His work in this sphere would have had a high value, for he was a man with a University education and well grounded in Latin and Greek, and thoroughly acquainted with both English and French literature, for although born a Frenchman, he had been brought up in America. He was also a cultivated musician, and he and Mme. Jacot in the evenings would sing old French songs, Swiss songs, English songs, in their rich full voices; and then if you stole softly out on to the verandah, you would often find it crowded with a silent, black audience, listening intently.

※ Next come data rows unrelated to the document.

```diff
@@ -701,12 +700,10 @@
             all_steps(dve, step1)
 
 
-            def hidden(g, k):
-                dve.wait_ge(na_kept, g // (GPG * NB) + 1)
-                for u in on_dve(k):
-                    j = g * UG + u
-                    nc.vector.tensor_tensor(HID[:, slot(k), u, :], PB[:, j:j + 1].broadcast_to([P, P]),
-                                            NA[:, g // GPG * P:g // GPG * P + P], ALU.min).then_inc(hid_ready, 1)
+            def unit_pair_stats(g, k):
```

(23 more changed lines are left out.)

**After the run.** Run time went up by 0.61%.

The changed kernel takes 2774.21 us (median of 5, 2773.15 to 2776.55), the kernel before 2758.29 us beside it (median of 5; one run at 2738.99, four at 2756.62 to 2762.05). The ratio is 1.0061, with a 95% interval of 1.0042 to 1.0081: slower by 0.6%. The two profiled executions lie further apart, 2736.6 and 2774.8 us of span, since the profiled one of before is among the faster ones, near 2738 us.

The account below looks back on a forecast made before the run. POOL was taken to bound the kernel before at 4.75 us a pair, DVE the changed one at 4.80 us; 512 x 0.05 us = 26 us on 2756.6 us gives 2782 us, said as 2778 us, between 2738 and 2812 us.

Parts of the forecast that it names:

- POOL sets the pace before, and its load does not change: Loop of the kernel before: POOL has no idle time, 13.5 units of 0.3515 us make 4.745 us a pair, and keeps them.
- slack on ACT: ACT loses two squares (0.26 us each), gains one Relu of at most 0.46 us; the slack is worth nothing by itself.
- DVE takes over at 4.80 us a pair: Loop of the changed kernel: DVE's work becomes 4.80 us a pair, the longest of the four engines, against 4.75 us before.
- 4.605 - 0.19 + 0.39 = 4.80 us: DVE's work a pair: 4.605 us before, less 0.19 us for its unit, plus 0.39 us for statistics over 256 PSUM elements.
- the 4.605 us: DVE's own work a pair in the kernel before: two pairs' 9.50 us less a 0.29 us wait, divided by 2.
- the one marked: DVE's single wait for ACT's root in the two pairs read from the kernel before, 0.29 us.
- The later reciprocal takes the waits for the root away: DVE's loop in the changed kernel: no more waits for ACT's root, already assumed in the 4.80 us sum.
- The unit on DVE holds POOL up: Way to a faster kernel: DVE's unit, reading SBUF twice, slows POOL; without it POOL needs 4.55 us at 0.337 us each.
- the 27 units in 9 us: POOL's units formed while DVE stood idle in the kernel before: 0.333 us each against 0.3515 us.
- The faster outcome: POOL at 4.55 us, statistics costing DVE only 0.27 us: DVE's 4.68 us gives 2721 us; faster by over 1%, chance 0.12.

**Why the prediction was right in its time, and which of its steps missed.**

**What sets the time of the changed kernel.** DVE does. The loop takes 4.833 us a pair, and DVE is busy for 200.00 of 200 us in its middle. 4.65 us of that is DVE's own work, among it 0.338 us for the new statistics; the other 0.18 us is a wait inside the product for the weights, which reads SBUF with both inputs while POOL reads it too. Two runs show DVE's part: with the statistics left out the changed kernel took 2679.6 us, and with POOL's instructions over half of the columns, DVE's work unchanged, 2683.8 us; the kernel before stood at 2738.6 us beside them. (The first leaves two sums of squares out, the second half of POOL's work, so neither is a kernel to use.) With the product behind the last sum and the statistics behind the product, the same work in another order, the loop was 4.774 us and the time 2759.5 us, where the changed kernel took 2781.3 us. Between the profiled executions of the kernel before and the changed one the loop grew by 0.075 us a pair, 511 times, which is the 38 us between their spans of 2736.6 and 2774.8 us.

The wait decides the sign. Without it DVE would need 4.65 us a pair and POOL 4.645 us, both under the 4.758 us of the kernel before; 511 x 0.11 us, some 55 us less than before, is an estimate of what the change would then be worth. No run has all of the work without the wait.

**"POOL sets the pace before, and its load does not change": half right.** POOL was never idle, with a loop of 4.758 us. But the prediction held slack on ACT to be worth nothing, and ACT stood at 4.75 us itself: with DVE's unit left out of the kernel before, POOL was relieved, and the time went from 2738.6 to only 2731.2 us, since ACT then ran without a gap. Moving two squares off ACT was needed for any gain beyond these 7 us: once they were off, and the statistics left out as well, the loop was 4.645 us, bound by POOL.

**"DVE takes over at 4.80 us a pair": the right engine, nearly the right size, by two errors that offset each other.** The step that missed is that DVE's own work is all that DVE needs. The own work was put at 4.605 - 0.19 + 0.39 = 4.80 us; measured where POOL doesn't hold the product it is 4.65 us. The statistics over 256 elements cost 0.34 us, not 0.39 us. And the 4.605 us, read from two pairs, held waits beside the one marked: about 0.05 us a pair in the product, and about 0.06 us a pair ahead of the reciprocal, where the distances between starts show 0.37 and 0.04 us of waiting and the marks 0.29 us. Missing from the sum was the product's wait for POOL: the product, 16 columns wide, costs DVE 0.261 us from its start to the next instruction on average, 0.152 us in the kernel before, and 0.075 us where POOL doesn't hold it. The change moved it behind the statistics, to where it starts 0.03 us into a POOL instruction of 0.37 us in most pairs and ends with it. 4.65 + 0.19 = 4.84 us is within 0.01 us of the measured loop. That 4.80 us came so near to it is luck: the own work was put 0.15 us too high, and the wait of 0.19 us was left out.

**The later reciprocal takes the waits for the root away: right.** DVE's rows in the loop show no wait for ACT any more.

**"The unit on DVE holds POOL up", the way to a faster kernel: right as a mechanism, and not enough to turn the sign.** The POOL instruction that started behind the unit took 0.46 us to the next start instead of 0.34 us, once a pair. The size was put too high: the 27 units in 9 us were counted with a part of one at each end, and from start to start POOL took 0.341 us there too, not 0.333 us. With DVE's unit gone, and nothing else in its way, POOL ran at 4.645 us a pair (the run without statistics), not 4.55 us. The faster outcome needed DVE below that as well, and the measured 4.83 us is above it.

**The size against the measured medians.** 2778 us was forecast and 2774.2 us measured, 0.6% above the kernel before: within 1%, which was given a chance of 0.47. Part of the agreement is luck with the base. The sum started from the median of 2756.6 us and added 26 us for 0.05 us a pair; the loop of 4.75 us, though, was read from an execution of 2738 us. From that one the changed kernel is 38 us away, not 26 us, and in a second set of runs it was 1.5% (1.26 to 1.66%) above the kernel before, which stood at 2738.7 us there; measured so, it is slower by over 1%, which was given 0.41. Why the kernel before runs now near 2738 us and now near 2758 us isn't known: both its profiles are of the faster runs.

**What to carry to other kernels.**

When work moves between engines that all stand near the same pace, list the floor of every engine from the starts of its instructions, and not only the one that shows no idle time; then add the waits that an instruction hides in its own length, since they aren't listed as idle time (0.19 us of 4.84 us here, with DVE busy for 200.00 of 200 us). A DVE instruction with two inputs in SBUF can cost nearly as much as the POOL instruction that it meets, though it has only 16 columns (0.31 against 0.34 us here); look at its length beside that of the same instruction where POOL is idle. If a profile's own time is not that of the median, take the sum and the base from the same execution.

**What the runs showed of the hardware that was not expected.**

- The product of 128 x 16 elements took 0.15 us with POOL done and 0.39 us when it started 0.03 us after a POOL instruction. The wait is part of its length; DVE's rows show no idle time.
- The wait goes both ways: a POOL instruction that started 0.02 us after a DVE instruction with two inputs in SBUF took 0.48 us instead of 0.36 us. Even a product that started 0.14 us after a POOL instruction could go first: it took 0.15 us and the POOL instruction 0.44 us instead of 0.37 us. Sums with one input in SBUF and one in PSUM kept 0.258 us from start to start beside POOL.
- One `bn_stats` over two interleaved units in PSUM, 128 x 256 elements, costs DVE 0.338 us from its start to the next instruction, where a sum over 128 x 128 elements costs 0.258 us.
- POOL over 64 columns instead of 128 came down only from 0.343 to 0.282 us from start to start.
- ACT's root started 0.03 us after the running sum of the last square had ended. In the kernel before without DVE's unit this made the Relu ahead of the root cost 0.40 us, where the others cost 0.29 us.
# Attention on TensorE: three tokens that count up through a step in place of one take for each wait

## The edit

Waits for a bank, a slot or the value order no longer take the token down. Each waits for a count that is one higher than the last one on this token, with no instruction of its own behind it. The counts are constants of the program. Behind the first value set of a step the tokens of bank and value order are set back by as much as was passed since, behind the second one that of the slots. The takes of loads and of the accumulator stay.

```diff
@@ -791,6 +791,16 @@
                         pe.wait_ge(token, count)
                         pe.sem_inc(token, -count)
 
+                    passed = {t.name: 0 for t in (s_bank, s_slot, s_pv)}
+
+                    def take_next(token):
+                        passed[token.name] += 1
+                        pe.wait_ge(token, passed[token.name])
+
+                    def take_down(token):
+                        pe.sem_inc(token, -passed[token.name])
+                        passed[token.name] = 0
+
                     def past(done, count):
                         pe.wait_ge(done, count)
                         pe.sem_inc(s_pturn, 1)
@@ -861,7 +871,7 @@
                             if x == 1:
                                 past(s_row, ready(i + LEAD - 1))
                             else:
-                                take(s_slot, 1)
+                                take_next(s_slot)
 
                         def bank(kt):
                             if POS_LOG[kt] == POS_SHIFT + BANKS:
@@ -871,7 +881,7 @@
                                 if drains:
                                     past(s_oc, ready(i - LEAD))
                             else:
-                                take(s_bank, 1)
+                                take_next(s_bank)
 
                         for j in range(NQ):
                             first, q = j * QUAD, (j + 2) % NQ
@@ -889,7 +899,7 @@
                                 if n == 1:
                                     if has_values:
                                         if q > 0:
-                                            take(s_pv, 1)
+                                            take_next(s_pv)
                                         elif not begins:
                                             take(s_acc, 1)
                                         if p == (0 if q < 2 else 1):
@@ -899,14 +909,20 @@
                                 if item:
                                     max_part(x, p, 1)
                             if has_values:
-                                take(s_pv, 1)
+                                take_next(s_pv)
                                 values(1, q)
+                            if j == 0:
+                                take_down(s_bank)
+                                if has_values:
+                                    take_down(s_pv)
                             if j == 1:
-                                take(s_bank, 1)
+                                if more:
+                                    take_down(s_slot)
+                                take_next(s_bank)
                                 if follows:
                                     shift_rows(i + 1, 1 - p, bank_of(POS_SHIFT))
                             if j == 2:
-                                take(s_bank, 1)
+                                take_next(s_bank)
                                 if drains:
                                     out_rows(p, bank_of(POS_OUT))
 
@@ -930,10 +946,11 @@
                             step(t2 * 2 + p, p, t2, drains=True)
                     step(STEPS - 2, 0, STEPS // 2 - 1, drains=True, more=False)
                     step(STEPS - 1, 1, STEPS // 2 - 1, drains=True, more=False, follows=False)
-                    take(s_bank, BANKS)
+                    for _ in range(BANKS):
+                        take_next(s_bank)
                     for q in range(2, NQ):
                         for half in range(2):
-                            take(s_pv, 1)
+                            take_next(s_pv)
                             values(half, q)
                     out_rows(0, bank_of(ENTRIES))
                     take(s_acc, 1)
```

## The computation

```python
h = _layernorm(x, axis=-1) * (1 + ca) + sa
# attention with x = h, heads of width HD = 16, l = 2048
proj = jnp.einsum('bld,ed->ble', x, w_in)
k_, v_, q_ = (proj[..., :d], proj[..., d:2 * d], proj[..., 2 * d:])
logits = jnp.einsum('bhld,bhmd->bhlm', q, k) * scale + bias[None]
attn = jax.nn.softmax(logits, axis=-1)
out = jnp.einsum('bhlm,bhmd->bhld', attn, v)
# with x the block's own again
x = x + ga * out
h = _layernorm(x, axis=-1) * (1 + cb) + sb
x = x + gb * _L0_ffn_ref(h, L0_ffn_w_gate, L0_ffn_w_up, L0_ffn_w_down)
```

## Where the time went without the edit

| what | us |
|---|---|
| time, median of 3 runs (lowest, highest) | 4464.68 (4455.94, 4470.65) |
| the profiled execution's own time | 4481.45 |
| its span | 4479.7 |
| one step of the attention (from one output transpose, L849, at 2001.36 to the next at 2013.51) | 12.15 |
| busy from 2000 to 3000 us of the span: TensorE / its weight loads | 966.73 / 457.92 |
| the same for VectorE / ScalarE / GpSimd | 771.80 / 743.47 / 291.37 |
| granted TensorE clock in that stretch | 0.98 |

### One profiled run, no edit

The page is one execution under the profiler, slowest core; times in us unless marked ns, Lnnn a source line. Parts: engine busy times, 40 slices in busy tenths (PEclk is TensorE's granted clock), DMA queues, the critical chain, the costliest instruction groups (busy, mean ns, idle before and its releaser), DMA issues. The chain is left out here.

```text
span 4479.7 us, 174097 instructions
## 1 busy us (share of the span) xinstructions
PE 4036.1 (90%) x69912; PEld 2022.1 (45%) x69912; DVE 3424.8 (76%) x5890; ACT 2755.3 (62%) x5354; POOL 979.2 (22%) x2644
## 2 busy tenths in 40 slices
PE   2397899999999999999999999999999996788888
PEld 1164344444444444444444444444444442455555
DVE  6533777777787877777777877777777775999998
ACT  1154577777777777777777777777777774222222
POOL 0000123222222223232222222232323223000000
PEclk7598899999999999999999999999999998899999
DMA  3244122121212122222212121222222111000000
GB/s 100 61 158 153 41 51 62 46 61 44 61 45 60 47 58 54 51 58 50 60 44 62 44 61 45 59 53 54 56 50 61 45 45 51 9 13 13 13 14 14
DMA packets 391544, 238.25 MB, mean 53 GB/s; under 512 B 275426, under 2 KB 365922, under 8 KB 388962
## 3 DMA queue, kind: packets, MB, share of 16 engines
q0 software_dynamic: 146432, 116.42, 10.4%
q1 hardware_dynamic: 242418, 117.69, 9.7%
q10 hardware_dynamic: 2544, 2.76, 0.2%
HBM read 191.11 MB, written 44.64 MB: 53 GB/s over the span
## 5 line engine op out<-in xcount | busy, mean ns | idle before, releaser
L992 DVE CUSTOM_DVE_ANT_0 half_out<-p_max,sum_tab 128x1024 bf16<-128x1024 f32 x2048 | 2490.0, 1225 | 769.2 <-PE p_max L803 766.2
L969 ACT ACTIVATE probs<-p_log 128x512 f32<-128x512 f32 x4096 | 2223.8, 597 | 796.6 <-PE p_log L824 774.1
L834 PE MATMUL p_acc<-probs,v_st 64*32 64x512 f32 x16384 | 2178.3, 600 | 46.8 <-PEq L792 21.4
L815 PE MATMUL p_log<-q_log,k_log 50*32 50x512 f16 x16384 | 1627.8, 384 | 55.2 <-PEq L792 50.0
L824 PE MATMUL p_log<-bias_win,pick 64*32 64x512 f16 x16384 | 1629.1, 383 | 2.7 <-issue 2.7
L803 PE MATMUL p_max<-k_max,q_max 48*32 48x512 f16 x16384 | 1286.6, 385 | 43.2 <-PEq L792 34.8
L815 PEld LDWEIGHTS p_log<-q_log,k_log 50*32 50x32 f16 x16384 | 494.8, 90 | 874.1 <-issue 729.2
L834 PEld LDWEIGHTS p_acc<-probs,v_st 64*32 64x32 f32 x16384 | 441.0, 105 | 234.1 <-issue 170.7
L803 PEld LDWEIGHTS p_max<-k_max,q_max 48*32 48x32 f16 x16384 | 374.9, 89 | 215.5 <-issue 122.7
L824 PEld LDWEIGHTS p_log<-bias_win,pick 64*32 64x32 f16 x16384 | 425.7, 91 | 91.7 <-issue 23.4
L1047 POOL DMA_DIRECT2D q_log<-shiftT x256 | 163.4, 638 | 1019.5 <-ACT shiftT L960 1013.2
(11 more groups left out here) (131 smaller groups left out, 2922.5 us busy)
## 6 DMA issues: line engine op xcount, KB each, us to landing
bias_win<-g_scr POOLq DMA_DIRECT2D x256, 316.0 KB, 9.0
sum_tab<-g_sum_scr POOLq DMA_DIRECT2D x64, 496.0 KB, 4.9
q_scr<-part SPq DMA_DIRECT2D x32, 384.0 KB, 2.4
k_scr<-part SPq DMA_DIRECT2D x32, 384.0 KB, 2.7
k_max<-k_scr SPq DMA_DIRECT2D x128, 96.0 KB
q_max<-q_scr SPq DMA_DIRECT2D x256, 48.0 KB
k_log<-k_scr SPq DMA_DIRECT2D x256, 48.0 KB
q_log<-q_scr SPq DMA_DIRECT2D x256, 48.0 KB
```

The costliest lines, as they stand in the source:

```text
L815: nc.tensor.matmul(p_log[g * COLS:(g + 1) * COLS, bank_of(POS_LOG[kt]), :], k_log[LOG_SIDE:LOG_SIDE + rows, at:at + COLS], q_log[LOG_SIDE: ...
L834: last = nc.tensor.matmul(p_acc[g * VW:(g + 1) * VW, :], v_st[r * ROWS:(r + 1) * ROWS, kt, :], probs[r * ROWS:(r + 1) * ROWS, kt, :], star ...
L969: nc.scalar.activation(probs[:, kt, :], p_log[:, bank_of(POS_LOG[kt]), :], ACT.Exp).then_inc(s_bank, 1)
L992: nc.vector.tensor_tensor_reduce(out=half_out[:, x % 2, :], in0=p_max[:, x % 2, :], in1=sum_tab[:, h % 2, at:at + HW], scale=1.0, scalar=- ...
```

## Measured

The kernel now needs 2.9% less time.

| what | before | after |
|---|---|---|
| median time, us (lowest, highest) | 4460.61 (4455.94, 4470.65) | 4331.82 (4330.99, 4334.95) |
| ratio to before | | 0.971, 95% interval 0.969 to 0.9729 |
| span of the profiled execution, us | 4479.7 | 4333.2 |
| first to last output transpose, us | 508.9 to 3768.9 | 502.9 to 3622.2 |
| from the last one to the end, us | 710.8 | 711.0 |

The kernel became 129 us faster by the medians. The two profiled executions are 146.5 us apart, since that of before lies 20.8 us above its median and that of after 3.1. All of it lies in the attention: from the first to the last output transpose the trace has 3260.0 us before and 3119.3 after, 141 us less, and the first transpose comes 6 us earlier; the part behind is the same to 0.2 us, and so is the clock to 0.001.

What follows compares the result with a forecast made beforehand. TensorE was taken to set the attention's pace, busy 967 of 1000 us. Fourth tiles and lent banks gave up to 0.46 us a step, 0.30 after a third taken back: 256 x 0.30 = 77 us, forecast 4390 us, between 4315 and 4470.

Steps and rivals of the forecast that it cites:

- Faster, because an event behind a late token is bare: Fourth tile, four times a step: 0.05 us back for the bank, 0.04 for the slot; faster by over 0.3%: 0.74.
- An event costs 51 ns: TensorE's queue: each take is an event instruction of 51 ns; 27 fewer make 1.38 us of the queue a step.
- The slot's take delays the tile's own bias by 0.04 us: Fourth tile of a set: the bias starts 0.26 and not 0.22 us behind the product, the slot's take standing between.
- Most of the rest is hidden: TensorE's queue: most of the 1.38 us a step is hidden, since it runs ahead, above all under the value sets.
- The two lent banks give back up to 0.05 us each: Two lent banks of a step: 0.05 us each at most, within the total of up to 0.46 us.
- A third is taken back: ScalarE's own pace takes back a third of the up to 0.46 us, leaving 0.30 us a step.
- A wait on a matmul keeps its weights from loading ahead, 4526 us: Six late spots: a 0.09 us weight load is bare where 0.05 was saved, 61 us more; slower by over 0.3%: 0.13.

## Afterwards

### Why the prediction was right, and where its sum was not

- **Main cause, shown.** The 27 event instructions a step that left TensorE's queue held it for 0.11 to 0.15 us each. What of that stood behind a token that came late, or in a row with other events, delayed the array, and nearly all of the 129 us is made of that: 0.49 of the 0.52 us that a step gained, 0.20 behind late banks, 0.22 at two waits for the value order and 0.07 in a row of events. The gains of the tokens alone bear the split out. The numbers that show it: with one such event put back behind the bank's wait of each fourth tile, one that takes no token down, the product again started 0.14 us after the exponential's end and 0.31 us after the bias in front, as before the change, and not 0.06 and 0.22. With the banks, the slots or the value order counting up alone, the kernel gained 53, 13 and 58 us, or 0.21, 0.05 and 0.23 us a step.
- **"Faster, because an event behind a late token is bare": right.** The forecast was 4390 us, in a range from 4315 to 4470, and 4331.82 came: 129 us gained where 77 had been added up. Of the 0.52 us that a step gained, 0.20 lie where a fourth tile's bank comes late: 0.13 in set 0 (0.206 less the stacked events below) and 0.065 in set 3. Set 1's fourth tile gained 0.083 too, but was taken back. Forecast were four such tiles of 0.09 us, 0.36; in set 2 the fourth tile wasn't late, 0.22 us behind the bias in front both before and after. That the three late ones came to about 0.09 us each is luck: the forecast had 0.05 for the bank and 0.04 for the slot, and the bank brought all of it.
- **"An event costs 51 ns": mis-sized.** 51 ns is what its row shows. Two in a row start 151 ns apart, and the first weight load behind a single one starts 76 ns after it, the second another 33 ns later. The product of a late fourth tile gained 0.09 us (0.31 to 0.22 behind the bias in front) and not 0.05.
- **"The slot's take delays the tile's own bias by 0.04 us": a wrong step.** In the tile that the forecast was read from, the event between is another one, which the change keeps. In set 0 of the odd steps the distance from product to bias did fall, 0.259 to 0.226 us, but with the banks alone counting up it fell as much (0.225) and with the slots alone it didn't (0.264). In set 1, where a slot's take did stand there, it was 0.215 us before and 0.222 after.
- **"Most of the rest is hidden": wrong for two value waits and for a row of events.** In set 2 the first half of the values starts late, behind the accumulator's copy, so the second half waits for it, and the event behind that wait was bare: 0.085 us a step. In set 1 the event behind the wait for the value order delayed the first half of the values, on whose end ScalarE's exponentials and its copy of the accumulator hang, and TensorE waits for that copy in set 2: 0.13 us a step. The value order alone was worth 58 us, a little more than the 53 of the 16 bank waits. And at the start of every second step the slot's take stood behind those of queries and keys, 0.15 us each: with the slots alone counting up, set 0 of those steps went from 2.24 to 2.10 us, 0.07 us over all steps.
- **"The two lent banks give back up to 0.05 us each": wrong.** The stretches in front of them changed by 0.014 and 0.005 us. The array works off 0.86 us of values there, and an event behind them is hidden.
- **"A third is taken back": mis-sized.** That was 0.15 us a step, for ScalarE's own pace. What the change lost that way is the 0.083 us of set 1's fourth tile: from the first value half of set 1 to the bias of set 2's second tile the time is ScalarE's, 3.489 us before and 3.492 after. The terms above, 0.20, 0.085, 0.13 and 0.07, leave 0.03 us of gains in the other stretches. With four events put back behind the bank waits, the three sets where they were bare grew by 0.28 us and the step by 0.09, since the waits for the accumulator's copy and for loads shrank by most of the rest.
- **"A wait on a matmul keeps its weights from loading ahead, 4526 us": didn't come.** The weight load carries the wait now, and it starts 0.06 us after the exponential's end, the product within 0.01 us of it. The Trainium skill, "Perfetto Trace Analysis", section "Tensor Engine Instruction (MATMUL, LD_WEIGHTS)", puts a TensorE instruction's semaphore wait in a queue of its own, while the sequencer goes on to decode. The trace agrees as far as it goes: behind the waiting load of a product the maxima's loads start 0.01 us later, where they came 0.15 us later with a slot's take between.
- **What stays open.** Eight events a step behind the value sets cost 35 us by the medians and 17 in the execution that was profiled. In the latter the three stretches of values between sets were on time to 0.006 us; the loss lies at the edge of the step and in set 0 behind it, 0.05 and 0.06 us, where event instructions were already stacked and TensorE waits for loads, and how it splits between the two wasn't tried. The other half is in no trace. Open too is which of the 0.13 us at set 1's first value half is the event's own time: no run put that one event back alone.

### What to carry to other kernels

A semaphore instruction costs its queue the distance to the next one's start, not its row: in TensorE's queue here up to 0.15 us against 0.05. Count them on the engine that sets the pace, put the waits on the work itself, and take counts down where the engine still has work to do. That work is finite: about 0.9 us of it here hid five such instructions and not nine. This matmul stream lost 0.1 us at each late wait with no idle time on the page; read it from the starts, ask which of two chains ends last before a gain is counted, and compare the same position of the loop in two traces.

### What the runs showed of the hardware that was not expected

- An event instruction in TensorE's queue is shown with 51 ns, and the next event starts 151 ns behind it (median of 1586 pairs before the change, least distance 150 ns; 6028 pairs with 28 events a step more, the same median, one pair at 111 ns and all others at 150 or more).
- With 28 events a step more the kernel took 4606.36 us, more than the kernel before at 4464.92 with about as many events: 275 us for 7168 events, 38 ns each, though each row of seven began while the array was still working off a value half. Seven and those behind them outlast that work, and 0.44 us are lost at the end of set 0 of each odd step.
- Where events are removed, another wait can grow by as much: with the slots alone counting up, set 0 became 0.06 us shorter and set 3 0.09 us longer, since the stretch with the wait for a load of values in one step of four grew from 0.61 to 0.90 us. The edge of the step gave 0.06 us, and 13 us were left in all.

The amount of work M. and Mme. Jacot used to get through was, to me, amazing, and I think the Ogowe Protestant mission sadly short- handed - its missionaries not being content to follow the usual Protestant plan out in West Africa, namely, quietly sitting down and keeping house, with just a few native children indoors to do the housework, and close by a school and a little church where a service is held on Sundays. The representatives of the Mission Evangelique go to and fro throughout the district round each station on evangelising work, among some of the most dangerous and uncivilised tribes in Africa, frequently spending a fortnight at a time away from their homes, on the waterways of a wild and dangerous country. In addition to going themselves, they send trained natives as evangelists and Bible-readers, and keep a keen eye on the trained native, which means a considerable amount of worry and strain too. The work on the stations is heavy in Ogowe districts, because when you have got a clearing made and all the buildings up, you have by no means finished with the affair, for you have to fight the Ogowe forest back, as a Dutchman fights the sea.